*** Opening of Data excerpts ***

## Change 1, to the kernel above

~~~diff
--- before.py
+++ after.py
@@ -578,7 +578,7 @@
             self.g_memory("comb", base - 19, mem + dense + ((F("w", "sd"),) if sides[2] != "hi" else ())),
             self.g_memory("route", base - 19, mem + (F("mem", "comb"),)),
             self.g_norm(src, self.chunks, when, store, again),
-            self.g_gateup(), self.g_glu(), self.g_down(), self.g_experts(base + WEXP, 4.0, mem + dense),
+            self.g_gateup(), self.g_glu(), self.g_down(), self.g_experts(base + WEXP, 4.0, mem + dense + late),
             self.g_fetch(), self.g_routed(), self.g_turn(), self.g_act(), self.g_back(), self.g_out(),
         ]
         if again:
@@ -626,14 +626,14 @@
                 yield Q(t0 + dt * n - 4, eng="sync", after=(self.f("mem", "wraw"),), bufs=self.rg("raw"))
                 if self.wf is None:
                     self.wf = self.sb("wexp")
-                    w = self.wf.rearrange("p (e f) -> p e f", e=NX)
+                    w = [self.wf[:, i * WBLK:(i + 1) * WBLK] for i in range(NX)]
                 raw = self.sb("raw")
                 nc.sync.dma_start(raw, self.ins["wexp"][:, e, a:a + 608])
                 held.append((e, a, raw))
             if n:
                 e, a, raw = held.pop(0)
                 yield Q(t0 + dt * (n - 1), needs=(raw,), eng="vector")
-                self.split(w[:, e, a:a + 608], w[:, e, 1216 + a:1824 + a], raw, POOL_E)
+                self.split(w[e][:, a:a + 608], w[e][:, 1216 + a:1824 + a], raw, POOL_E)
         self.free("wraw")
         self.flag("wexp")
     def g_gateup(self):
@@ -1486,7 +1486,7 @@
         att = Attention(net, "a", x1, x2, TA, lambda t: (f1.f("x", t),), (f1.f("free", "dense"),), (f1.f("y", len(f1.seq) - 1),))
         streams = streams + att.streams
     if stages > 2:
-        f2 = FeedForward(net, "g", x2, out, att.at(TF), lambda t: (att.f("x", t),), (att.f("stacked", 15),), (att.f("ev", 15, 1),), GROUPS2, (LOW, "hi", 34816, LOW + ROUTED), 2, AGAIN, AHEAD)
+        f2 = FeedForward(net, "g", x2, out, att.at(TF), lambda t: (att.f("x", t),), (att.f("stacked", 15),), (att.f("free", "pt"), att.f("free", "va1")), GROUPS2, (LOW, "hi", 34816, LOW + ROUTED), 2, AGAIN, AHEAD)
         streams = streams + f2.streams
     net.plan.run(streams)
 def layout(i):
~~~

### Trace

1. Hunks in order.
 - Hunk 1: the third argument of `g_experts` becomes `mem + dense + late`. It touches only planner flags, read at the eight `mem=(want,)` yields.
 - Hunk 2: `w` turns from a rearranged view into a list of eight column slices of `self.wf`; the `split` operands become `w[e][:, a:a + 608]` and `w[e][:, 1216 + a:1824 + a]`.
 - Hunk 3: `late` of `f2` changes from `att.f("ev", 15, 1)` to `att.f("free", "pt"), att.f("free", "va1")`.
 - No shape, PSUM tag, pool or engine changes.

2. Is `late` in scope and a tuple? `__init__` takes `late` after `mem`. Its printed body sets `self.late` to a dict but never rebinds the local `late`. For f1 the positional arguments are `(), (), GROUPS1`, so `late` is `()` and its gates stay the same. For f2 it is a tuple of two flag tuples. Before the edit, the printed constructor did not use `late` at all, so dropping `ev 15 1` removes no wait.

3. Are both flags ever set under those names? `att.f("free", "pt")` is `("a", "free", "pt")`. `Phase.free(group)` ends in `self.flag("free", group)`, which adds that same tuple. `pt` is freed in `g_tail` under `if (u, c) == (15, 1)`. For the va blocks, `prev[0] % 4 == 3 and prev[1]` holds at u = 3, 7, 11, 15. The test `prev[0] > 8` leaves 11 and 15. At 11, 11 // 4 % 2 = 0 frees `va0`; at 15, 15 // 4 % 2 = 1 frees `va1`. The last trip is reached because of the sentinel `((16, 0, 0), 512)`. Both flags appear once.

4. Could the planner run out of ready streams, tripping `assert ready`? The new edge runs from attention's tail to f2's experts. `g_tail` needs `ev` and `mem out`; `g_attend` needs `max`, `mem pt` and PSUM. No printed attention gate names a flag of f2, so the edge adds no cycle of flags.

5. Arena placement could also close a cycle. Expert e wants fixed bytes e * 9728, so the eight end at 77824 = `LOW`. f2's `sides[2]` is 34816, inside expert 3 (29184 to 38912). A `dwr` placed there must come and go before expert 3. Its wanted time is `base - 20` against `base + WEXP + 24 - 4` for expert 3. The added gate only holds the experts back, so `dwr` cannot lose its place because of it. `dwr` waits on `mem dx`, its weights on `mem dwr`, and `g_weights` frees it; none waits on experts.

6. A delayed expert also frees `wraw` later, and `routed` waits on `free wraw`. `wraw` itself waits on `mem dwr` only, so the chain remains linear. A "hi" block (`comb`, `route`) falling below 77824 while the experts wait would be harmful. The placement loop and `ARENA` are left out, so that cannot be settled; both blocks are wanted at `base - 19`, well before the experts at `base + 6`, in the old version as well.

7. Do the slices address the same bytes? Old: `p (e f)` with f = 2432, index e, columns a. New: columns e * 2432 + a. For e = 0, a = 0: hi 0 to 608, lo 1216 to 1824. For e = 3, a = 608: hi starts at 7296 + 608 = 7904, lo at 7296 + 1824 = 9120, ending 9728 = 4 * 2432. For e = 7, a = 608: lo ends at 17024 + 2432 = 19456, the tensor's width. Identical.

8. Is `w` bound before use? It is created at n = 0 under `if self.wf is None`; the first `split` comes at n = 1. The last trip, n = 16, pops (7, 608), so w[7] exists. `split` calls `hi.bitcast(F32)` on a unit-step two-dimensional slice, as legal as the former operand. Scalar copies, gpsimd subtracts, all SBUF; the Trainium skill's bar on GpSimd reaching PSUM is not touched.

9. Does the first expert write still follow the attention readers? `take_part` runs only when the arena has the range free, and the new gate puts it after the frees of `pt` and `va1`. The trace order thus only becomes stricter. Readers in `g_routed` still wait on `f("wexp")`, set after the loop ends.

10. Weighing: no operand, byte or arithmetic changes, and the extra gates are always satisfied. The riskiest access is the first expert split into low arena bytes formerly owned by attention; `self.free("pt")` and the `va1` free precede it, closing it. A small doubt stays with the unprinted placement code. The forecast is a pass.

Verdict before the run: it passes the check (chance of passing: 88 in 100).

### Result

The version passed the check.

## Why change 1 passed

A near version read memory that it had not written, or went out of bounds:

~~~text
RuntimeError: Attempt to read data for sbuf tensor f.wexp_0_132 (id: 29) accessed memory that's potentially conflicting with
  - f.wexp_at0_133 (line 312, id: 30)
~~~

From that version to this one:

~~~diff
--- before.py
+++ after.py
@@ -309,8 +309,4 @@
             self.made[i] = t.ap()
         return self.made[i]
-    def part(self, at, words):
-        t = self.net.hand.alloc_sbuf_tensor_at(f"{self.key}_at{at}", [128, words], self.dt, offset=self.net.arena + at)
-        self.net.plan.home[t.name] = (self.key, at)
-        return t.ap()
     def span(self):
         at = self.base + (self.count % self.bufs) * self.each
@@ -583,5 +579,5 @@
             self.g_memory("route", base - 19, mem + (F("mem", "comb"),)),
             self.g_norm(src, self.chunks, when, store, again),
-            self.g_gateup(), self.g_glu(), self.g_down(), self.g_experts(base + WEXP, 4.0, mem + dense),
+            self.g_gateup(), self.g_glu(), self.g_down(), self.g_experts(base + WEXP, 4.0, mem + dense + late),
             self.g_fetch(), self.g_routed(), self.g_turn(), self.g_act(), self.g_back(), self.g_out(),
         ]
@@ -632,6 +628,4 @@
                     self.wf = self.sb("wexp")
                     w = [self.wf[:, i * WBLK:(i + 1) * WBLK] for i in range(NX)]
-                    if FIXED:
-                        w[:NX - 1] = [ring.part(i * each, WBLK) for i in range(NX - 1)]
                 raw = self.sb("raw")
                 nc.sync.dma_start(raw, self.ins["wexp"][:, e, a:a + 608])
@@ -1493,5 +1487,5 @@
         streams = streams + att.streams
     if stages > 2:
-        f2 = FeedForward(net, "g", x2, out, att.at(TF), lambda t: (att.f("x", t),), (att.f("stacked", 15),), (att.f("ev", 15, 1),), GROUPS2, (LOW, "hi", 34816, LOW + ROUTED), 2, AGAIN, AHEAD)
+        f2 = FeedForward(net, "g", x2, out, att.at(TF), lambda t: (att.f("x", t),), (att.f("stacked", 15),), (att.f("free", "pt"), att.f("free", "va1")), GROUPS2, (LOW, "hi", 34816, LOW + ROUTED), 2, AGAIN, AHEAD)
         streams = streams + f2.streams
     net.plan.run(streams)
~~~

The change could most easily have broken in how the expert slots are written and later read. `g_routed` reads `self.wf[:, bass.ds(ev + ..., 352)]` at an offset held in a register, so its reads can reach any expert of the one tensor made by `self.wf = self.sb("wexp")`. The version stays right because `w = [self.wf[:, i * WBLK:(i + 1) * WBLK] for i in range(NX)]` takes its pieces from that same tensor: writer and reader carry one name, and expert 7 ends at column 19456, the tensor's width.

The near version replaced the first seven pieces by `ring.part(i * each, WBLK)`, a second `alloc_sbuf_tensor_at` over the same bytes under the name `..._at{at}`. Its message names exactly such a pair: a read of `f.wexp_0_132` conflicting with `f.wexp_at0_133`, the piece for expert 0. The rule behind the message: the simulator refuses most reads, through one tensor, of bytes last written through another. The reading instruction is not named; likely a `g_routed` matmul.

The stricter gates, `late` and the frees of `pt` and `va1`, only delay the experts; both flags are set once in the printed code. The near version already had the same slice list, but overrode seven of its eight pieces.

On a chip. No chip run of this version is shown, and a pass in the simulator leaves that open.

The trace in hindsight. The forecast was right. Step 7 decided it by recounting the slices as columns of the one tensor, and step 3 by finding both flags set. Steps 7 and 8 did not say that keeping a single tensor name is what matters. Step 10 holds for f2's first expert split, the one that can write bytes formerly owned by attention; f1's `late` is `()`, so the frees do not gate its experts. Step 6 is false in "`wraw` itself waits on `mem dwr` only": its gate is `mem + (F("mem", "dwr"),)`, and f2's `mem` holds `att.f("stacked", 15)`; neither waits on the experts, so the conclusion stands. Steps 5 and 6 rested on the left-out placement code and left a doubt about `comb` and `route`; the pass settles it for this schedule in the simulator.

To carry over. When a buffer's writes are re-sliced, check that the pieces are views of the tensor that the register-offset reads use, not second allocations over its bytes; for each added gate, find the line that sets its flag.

*** Close of Data excerpts ***
*** Opening of Data excerpts ***

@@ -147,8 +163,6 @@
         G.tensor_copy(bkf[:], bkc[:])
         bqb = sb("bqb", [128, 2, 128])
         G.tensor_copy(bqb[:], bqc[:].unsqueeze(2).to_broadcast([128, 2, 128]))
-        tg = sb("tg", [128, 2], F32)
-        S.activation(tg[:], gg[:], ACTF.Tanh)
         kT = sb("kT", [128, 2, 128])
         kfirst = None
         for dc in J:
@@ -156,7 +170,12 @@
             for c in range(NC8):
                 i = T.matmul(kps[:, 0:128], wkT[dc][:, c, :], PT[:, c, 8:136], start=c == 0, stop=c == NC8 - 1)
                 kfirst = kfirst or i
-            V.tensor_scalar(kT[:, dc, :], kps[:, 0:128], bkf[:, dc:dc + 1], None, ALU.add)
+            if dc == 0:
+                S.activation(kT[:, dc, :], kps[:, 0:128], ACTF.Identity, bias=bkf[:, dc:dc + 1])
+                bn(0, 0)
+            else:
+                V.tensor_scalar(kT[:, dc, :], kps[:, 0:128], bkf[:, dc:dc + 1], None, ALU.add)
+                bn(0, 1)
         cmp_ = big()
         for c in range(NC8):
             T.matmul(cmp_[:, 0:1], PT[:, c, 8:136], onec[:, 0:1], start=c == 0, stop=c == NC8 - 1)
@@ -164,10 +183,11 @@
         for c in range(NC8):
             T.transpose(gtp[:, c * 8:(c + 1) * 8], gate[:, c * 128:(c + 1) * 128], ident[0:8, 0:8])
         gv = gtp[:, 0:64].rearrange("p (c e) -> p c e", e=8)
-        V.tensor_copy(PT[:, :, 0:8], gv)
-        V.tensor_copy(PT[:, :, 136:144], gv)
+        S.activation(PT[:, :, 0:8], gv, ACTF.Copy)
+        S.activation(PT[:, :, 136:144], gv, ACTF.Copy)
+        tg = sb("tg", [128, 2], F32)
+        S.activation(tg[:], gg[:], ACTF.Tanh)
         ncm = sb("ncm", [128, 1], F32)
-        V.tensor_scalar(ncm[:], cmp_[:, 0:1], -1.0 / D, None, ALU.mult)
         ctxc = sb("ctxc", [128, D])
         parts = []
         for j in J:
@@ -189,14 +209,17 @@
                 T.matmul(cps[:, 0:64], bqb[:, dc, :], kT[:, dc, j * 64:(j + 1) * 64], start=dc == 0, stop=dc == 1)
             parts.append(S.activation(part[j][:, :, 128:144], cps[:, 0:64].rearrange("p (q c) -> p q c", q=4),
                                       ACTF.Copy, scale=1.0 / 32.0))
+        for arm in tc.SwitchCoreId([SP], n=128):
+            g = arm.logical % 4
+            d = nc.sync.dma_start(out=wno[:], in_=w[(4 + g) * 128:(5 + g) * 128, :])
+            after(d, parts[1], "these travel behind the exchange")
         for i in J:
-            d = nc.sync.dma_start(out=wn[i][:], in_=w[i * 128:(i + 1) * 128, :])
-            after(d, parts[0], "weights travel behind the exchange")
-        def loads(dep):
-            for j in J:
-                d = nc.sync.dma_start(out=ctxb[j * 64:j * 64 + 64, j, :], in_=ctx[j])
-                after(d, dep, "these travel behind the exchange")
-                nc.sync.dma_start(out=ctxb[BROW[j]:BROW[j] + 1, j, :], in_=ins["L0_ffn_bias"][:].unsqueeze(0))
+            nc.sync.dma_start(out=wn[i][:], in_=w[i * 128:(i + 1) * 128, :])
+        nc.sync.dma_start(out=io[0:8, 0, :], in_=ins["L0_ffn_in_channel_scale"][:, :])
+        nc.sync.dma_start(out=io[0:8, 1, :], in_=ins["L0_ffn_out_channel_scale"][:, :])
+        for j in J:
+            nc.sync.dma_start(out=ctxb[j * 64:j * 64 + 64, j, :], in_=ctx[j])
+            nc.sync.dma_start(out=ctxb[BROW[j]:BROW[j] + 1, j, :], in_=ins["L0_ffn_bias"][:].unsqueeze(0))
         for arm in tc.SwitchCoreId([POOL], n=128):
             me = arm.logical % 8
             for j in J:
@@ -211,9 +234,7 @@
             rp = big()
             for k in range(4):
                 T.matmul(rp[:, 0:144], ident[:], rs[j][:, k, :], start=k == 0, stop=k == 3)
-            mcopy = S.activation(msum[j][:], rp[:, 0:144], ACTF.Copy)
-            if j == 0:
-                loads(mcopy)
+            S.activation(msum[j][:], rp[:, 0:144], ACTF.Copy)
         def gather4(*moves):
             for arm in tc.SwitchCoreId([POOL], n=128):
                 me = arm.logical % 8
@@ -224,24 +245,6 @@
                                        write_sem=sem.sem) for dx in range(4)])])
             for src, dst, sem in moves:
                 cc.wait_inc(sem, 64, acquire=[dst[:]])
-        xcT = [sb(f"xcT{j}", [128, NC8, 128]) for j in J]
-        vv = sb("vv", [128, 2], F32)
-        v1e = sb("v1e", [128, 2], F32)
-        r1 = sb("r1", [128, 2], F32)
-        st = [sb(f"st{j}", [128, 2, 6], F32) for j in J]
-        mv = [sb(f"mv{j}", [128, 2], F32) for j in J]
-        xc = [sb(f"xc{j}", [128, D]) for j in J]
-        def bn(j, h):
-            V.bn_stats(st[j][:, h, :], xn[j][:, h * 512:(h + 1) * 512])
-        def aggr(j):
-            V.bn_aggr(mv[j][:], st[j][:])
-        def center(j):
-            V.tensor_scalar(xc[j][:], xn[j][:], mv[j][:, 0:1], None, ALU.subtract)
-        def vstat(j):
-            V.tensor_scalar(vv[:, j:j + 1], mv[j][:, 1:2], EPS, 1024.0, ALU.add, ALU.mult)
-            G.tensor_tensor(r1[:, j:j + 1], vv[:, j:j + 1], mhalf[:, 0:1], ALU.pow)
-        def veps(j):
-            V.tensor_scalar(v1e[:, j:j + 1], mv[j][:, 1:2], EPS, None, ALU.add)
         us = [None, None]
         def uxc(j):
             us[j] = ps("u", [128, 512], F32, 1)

*** Close of Data excerpts ***
*** Opening of Data excerpts ***

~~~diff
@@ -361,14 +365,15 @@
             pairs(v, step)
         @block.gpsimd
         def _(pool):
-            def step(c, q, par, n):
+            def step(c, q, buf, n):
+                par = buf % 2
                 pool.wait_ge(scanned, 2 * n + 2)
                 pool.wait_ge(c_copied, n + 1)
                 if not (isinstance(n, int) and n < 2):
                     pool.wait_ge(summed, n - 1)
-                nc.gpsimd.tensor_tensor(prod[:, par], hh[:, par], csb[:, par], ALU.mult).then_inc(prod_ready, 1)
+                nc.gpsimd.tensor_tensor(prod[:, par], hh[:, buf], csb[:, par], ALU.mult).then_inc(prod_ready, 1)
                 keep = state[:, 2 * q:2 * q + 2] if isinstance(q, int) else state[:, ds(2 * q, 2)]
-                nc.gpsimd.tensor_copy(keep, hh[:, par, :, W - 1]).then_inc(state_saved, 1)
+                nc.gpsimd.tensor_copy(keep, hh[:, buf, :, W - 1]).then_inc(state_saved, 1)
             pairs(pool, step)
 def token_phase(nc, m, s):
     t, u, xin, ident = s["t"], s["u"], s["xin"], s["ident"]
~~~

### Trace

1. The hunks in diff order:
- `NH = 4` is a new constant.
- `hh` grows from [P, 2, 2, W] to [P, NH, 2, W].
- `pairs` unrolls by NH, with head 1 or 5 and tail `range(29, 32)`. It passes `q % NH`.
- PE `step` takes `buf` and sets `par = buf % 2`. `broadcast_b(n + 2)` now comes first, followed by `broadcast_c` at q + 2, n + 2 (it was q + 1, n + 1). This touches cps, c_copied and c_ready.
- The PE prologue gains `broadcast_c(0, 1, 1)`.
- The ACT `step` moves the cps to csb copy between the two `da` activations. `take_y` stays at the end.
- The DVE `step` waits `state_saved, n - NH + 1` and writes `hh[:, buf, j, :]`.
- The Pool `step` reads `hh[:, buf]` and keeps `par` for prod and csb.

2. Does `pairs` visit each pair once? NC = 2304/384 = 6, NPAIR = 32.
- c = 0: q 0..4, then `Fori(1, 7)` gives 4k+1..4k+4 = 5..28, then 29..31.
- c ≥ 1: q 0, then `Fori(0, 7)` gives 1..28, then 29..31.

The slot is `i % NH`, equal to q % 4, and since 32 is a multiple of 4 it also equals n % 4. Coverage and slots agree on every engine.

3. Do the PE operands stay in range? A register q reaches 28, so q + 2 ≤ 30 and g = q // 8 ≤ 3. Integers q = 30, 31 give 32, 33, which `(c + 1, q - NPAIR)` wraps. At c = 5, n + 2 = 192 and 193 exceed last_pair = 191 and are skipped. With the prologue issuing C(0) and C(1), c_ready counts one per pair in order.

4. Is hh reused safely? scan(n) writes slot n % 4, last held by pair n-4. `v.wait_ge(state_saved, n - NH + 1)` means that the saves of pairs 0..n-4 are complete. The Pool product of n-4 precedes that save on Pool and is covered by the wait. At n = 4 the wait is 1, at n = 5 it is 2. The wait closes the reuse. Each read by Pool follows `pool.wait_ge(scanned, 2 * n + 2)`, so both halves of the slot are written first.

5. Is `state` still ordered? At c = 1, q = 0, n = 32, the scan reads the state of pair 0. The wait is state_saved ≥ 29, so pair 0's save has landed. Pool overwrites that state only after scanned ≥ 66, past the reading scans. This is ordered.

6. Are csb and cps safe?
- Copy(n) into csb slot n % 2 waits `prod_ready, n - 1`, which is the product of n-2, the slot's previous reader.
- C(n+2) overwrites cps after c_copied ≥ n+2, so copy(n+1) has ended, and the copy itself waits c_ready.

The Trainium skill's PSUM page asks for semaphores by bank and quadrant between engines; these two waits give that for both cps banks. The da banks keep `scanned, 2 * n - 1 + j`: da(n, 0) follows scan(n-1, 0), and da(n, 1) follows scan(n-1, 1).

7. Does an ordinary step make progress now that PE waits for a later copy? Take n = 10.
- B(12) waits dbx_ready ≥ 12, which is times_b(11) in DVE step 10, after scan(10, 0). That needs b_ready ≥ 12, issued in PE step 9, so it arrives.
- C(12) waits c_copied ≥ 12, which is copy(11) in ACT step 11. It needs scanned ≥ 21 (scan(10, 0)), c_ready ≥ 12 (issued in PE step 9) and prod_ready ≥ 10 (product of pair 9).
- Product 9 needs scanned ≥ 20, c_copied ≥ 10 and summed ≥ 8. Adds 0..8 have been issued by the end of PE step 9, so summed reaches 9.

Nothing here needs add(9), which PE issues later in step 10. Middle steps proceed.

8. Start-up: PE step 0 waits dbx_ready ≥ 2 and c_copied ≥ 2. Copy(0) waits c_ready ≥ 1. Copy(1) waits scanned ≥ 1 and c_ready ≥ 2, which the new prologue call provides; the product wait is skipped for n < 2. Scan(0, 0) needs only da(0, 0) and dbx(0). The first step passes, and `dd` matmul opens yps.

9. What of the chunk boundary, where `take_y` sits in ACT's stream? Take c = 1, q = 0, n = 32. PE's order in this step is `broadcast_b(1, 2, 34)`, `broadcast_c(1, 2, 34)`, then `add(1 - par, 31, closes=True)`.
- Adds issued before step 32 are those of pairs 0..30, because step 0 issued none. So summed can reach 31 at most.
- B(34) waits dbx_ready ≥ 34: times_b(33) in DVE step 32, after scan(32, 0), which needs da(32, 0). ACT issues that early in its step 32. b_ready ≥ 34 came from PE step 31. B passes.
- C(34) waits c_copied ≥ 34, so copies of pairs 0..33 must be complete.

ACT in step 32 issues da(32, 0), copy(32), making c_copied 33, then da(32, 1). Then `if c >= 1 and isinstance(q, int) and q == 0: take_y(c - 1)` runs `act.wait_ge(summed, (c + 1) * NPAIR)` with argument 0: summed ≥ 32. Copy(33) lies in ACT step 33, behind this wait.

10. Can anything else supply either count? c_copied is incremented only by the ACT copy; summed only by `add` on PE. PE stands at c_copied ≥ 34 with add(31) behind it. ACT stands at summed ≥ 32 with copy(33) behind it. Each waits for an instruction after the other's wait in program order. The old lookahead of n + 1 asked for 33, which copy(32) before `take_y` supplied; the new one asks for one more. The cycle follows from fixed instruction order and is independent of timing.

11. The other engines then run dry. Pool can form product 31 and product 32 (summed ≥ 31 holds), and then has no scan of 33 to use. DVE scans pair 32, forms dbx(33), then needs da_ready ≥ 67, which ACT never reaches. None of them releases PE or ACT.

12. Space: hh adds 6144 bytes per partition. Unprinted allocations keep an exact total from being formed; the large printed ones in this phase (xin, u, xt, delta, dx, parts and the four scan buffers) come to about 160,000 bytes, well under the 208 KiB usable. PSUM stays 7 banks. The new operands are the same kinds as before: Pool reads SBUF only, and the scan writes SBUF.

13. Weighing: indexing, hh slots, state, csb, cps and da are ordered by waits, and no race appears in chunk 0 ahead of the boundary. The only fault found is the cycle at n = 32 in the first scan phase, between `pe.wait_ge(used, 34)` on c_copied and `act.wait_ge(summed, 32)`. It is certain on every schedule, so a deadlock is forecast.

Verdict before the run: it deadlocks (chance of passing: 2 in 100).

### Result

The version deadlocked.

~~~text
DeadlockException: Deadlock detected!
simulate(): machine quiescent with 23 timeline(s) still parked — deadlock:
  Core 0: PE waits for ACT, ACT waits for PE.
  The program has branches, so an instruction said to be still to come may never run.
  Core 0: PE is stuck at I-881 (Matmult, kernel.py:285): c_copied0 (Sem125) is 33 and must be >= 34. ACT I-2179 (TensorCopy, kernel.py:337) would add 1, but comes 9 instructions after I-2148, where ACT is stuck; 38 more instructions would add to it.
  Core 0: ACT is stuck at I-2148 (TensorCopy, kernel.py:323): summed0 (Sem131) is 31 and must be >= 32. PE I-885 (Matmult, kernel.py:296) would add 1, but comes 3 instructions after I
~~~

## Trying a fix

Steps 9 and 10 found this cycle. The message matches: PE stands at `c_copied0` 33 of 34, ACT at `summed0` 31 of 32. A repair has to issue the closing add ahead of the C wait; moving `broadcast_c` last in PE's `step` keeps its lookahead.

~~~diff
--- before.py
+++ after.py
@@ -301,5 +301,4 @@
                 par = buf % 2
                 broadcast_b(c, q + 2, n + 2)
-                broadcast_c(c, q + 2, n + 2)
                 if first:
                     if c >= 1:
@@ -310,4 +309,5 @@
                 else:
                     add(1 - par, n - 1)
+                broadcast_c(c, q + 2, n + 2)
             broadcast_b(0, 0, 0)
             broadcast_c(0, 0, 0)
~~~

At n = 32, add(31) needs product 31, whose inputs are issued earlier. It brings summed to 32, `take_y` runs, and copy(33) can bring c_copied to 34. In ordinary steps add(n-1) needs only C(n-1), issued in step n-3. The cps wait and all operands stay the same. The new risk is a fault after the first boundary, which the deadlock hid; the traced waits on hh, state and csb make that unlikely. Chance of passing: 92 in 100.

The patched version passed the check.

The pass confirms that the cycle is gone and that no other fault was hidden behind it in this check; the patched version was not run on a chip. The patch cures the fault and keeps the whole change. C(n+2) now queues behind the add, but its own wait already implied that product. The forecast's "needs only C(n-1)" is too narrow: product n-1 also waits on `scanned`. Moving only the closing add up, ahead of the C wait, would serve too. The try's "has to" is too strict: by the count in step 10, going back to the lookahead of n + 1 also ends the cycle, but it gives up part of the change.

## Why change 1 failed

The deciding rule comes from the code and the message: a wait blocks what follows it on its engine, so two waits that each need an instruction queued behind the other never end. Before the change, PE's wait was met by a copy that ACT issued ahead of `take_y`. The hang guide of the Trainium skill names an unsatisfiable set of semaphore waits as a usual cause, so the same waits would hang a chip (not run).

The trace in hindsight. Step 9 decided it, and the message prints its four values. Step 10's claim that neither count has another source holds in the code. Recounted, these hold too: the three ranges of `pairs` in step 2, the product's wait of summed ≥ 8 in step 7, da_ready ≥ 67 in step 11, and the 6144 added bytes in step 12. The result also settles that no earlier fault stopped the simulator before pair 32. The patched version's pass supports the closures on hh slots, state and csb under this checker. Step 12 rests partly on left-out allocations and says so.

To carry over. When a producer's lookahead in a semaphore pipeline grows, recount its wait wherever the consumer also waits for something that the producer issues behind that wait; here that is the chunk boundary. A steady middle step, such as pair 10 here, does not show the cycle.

*** Close of Data excerpts ***

Look above for the line containing "- C(n+2) overwrites" and the line containing "7. Does an ordinary". Transcribe both, with the lines between them, exactly.

_Result_:
- C(n+2) overwrites cps after c_copied ≥ n+2, so copy(n+1) has ended, and the copy itself waits c_ready.

The Trainium skill's PSUM page asks for semaphores by bank and quadrant between engines; these two waits give that for both cps banks. The da banks keep `scanned, 2 * n - 1 + j`: da(n, 0) follows scan(n-1, 0), and da(n, 1) follows scan(n-1, 1).

7. Does an ordinary step make progress now that PE waits for a later copy? Take n = 10.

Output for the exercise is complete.